Our city has a bit more variety and cultural mix, but still very few immigrants but UKIP didn't get a foot in there at all, they only did well in the more deprived areas of the city.

gabsid · 04/05/2013 08:05

I feel horrified to think that they have a real chance to win an election. And I can't help seeing similarities to what happened in Europe in the 1930s.

ComposHat · 04/05/2013 08:14

Gabs they have fuck all chance of wining the election.

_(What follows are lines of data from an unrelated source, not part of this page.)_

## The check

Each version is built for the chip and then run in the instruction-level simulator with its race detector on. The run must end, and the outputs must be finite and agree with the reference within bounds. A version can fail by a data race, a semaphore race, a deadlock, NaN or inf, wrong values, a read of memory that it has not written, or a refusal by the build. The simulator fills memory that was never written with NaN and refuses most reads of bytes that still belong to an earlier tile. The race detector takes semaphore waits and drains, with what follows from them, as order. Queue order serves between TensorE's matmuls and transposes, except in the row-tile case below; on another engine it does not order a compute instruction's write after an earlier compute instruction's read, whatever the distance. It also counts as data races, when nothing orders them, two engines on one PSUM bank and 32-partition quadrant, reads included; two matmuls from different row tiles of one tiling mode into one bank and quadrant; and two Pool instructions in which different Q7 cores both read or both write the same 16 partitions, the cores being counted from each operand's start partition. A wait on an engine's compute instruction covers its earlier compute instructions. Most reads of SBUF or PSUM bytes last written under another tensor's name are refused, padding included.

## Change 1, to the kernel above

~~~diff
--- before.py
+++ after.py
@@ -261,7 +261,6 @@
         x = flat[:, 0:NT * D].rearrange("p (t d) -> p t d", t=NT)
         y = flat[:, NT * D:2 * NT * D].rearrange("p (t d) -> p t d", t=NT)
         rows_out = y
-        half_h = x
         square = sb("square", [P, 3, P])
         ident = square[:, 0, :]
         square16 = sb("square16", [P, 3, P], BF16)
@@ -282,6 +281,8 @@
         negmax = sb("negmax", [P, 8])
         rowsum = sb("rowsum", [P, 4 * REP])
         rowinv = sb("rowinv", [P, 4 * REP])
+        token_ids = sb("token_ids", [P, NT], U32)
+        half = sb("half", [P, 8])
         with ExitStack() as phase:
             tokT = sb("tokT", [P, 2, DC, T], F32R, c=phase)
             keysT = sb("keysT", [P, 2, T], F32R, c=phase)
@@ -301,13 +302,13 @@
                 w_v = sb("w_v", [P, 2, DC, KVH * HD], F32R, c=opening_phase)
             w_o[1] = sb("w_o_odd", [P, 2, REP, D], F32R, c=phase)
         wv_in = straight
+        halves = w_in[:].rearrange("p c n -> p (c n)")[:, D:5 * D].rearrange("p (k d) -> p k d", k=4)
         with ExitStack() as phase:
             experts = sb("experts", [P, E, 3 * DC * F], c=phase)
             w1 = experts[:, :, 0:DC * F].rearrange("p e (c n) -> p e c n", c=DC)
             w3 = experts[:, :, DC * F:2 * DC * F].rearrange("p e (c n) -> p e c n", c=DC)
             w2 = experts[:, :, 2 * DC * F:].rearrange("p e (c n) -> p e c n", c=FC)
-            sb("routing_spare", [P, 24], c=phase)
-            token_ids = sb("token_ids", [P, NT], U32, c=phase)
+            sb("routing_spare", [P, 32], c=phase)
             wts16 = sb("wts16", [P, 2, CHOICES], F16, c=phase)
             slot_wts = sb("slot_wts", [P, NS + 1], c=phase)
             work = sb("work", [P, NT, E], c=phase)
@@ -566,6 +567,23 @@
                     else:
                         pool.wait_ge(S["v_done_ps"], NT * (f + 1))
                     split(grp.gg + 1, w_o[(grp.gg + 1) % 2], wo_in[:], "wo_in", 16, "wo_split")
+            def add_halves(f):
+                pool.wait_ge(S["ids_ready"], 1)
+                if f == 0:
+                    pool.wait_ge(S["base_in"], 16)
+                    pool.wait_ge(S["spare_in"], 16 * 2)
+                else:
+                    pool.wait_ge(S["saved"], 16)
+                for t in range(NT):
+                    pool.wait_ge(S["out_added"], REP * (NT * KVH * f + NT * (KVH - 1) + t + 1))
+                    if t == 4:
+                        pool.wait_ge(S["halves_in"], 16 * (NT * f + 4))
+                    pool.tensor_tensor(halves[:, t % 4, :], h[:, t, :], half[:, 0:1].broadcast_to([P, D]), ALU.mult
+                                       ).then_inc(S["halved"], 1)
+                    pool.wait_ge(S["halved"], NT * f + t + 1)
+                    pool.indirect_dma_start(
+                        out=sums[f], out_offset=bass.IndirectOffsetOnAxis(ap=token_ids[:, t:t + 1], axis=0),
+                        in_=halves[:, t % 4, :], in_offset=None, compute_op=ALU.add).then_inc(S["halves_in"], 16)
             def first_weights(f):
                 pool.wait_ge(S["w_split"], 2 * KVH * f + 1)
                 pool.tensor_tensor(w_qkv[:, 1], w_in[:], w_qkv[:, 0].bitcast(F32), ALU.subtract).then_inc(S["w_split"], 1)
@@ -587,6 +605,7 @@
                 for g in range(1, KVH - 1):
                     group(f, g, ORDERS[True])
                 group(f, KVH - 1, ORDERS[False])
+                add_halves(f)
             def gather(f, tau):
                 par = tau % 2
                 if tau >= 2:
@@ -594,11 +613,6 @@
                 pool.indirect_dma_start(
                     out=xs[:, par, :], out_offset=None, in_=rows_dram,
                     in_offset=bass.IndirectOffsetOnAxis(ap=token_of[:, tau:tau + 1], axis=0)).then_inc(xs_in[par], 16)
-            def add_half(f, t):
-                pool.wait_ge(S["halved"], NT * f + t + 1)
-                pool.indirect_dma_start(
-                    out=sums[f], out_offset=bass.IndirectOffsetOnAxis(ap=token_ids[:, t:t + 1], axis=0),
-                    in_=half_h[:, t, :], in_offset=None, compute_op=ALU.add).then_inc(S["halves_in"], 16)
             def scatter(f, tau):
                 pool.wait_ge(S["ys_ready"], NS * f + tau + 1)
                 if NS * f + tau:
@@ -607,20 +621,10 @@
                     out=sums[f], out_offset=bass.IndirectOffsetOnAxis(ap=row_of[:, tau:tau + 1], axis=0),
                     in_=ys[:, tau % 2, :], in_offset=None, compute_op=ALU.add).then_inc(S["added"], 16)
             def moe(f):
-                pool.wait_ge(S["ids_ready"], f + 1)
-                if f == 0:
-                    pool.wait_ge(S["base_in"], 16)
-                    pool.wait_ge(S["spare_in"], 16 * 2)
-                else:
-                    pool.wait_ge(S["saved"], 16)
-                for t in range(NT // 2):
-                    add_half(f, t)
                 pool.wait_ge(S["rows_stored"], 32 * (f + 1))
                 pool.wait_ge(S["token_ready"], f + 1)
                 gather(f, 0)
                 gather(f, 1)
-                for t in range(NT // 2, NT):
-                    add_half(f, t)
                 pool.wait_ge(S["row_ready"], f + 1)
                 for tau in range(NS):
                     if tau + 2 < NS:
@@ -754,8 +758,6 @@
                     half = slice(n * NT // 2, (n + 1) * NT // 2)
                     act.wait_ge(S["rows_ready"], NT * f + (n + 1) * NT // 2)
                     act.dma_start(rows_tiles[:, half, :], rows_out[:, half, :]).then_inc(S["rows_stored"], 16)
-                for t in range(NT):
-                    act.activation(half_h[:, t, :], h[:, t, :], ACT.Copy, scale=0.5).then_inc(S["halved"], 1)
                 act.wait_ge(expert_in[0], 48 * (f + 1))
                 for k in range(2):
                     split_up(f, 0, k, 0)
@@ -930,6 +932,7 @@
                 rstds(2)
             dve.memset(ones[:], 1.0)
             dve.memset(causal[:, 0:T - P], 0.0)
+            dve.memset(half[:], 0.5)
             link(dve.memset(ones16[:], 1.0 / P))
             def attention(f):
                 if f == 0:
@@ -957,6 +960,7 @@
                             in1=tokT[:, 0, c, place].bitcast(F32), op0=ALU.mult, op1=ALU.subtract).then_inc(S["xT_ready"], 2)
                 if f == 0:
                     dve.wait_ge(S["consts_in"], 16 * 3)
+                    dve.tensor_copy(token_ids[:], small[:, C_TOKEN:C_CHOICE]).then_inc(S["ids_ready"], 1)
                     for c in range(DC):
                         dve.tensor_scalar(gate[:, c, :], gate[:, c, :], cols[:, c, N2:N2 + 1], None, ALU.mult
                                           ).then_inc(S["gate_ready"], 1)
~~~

In a mid-term council election (notorious for protest votes) held mostly in right-leaning leafy shires, they couldn't take control of a single council.

Even if the share and pattern of voting was replicated in a general election (which is unlikely as protest voters tend to 'go home' in general elections ) they will not win a single seat.

They are irritating rather than dangerous, unless you are a Tory MP in a marginal seat.

BoneyBackJefferson · 04/05/2013 08:17

pickledginger
"All discrimination and prejudice has it's roots in seeing people not as individuals but as part of some greater group; some homogenous mass."

You mean like classing 25% of voters racist?

Xenia · 04/05/2013 08:18

Farage knows and has said they won't win a general election but the views of those who are in favour of their liberatarian and flat tax policies may well be taken more into account because of the support they have had and that is no bad thing. It is in fact democracy and how it works.